Me refiero a lo de Pablo y Silas, en la primera lectura de hoy. Una cárcel en la que las puertas se abren solas; unos grilletes y cepos que se sueltan solos; unos reclusos y encarcelados que, de repente se encuentran libres, pero que no se escapan de la mazmorra; y, para colmo, un carcelero que, viendo el panorama, en pocos minutos pasa de querer quitarse la vida con la espada a convertirse al cristianismo, recibir el bautismo, hospedar en su casa a Pablo y Silas y organizar con toda su familia una fiesta grande.

Cualquiera puede pensar que estas cosas solo pasaban en tiempos de los primeros cristianos, porque eran muy buenos y piadosos, y, a lo sumo, en las películas de ahora, pero solo en las de cine religioso, claro. Y el problema, en cambio, no es que estos hechos extraordinarios no estén ocurriendo ahora –que sí que ocurren–, sino que, en el fondo, nos vamos acostumbrando sutilmente a ver las cosas de Dios con la misma mirada superficial con la que miramos a la pantalla del celuloide.
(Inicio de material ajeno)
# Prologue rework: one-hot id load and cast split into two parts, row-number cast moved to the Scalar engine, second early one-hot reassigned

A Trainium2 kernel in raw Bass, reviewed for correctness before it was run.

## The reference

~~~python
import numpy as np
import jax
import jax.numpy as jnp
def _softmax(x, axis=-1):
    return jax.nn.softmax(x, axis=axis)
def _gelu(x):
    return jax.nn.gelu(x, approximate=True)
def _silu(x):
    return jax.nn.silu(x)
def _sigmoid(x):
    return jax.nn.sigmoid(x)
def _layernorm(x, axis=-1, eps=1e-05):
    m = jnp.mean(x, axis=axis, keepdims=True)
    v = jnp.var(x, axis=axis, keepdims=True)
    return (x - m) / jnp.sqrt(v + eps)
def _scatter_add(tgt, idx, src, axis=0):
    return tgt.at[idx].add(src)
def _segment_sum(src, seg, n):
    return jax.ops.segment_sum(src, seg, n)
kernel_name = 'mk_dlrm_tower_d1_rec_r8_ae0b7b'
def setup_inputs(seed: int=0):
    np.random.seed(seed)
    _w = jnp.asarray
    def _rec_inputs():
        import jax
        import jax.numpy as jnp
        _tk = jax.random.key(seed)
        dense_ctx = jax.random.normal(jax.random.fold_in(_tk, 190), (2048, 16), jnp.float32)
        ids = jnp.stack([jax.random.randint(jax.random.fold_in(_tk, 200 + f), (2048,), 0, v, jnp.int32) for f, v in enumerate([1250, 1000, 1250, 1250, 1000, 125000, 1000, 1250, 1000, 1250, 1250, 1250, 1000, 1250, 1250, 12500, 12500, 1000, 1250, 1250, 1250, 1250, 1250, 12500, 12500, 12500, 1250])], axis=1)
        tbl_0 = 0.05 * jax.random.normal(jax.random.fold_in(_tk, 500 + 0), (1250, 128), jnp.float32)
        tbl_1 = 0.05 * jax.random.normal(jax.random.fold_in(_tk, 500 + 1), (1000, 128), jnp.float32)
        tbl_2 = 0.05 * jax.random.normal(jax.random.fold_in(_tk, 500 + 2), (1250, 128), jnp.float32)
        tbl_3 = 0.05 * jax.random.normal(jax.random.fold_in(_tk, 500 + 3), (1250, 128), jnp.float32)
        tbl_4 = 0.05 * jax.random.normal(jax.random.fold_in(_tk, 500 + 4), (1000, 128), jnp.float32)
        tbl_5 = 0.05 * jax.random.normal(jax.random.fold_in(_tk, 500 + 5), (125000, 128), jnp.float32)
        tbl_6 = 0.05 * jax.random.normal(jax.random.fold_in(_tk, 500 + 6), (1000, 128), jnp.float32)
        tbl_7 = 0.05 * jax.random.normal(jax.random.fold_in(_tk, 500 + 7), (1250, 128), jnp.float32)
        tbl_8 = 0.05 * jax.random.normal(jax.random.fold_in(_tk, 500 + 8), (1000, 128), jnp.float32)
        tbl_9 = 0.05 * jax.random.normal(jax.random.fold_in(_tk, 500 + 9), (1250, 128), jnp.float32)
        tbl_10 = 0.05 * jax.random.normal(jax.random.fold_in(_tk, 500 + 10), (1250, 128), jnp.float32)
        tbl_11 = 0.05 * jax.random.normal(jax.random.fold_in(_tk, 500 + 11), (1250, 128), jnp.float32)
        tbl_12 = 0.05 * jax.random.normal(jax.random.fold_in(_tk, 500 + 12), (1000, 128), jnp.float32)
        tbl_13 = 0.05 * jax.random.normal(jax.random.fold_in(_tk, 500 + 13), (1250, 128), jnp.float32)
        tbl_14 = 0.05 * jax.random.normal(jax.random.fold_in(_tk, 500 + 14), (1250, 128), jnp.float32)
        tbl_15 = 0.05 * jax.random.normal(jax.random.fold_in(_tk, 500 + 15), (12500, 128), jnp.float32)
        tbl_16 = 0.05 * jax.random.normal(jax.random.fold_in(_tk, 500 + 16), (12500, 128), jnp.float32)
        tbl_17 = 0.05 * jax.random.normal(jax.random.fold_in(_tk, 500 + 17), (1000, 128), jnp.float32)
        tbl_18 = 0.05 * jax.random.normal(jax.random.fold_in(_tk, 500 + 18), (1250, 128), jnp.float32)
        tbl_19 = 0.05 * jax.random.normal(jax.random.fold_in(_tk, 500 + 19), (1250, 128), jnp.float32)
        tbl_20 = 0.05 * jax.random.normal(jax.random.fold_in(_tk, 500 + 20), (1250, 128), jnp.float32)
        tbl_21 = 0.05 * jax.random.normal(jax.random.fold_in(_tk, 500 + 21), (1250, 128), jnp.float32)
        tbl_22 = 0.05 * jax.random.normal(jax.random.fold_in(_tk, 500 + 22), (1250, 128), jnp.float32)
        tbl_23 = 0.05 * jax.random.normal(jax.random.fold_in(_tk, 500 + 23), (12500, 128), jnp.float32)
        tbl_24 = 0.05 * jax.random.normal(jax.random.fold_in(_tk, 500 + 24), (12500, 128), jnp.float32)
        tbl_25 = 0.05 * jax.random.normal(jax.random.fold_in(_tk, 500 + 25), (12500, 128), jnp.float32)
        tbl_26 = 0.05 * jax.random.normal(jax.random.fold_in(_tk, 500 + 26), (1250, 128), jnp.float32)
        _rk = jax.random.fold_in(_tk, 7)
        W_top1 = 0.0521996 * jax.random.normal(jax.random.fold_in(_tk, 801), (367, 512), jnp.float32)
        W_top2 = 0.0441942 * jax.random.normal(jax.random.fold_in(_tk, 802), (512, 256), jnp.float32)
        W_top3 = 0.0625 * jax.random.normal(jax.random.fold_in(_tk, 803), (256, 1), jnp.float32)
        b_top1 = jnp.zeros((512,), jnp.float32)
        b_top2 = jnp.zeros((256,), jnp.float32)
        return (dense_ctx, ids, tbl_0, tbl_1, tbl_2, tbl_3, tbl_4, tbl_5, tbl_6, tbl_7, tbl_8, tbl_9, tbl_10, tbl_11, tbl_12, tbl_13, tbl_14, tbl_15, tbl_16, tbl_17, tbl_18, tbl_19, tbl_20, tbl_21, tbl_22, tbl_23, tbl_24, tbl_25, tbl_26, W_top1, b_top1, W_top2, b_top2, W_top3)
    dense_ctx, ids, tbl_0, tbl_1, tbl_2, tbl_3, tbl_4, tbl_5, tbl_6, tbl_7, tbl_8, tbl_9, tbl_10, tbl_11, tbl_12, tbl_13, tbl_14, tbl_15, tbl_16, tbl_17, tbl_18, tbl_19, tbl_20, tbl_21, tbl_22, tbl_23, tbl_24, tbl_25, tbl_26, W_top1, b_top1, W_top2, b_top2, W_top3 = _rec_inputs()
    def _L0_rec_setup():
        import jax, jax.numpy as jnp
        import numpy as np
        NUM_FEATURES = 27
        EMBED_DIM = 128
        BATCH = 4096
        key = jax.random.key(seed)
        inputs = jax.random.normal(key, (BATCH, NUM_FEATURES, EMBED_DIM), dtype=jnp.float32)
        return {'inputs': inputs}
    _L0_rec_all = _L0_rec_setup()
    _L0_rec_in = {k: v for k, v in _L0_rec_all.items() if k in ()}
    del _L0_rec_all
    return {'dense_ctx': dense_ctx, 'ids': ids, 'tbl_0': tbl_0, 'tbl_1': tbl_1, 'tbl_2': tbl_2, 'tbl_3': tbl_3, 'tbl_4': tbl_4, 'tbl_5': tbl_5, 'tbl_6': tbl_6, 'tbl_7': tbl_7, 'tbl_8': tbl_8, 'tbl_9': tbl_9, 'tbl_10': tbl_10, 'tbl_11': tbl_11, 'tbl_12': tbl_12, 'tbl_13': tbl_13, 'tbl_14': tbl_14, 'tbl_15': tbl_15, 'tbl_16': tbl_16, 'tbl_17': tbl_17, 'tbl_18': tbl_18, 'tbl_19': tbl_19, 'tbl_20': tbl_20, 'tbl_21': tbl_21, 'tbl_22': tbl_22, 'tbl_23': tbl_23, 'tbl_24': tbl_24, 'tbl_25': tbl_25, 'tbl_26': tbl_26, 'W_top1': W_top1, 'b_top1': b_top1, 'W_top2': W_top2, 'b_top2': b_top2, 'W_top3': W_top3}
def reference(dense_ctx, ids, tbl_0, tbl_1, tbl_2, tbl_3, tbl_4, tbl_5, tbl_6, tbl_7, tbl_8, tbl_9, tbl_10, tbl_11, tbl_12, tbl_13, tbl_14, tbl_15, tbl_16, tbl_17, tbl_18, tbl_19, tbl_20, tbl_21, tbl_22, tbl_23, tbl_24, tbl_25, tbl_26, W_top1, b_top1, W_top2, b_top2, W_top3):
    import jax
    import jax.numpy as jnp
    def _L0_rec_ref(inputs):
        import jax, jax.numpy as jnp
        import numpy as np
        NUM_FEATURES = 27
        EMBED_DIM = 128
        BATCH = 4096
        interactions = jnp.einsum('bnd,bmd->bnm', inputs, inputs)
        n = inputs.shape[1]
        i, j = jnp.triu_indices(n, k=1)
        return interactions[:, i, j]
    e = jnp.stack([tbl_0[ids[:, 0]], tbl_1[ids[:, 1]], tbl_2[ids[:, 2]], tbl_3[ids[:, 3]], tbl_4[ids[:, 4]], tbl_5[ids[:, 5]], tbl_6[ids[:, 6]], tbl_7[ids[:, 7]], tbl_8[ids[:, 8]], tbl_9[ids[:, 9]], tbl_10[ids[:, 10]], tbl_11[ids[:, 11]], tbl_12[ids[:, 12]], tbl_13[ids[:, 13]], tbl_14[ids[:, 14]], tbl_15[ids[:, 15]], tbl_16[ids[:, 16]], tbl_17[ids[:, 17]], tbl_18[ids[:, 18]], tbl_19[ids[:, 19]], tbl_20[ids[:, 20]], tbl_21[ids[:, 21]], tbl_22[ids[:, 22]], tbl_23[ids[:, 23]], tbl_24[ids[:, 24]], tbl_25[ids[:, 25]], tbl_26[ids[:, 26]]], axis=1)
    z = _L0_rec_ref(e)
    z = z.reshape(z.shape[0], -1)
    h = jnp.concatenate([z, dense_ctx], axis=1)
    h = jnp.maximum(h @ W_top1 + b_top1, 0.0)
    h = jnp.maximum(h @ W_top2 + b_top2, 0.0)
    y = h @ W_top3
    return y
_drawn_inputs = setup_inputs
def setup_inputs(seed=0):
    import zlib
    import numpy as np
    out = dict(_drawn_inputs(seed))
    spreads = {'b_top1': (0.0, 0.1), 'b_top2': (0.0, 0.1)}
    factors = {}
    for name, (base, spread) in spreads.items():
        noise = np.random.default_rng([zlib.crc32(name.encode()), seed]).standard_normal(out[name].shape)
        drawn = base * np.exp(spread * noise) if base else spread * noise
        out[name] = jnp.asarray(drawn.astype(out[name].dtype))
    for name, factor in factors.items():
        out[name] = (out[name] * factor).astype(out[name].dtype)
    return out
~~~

Vivir nuestro día a día topándonos de narices con la normalidad más grisácea y cotidiana de las cosas que hacemos, con nuestras limitaciones tozudas y persistentes, con una convivencia que no para de esquivar las aristas cortantes y puntiagudas del carácter de los demás, etc, nos hace equivocar el centro y la medida. Equivocamos el centro, porque terminamos poniéndolo en nosotros mismos, en nuestras capacidades y acciones; y equivocamos la medida, porque la medida de las cosas seguimos siendo nosotros mismos, nuestros estados de ánimo, nuestros éxitos, nuestras cualiddes, etc. Por este camino llegamos inevitablemente a la “dislexia espiritual”, esa deformación propia de la mirada superficial que dificulta la lectura y, por lo tanto, la comprensión correcta de la acción prodigiosa de Dios en nuestra vida corriente y moliente.
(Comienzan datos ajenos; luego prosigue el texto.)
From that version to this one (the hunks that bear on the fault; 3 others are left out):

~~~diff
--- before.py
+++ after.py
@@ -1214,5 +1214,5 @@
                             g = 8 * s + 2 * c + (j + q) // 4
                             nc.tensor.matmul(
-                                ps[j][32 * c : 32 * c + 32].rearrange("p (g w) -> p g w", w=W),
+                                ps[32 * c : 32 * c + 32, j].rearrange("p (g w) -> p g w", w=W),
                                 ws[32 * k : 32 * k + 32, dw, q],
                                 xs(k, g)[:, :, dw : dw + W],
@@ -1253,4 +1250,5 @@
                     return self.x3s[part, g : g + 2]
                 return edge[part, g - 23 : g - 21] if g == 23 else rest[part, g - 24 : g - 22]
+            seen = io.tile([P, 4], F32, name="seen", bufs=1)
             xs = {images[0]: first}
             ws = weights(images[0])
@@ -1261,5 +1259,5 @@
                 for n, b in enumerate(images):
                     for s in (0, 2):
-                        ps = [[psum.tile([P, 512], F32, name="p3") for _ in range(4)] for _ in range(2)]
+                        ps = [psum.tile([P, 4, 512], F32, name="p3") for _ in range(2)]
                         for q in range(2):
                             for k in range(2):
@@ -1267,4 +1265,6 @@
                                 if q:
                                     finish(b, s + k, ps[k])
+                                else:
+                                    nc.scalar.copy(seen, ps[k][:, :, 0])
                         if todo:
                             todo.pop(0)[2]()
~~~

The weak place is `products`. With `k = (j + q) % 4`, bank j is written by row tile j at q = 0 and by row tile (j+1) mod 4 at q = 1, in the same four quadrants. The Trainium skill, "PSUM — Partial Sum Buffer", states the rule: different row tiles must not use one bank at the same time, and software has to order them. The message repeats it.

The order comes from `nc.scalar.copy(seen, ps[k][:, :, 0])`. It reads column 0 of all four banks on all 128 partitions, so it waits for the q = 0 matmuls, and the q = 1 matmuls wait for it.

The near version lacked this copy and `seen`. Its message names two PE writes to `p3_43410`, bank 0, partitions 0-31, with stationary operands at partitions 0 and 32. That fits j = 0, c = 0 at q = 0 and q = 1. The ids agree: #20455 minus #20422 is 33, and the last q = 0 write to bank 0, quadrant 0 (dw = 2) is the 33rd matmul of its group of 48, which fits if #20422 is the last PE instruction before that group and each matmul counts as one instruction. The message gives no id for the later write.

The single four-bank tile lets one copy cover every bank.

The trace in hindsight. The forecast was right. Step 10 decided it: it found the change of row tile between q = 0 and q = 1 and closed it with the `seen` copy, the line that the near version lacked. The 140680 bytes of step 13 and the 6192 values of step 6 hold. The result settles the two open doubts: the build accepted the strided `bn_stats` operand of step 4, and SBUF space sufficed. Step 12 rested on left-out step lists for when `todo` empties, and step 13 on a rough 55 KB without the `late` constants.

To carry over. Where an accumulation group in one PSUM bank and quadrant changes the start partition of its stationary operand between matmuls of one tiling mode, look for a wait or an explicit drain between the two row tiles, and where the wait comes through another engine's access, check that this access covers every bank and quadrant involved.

Cristo, en el Evangelio, vuelve a asegurarnos el envío del don del Espíritu Santo. Nos lo enviará como Defensor, como Espíritu de verdad, como aquel que nos ayudará a leer y comprender en profundidad los hechos extraordinarios que Dios realiza a raudales en lo más monótono y ordinari de nuestra vida cotidiana. Porque es ahí, en la película de nuestro día a día donde el Espíritu Santo sigue obrando prodigios mucho más extraordinarios que los que contemplaron Pablo, Silas, el carcelero y los presos de aquellas mazmorras. Cuánta fe perdemos por los agujeros de tanto activismo desordenado y de tanta queja lastimera porque Dios no nos hace algún que otro milagrito de vez en cuando, alguna que otra intervención extraordinaria que nos ayude a llegar a fin de mes o, al menos, a sobrellevar los agobios de la vida diaria. Nos comportamos entonces como ese niño caprichoso que es incapaz de reconocer el diamante que su madre le ha puesto en la mano, porque no para de llorar y patalear por una piruleta.

El Espíritu Santo ha de ayudarnos a purificar la mirada y leer desde la fe providente de Dios tantos acontecimientos anodinos y escondidos de nuestro día a día, que muchas veces nos pasan desapercibidos, y en los que se esconde la mano amorosa y rebosante de Dios. El Espíritu Santo cura nuestra “dislexia espiritual” porque nos ayuda a entender el lenguaje de Dios, que habla en el silencio de tantas cosas que pasan inadvertidas y hasta despreciadas por los criterios mundanos de tantas almas superficiales. Esa dislexia espiritual, que nos impide leer y comprender la gramática de Dios en nuestra vida, nos hace creer que lo extraordinario y prodigioso es lo que vale porque nos hace triunfar a los ojos del mundo. Al final, somos capaces de renunciar al cine bien hecho, ese del día a día, buscan en la cartelera de los milagros alguna escena de acción, como la de Pablo y Silas.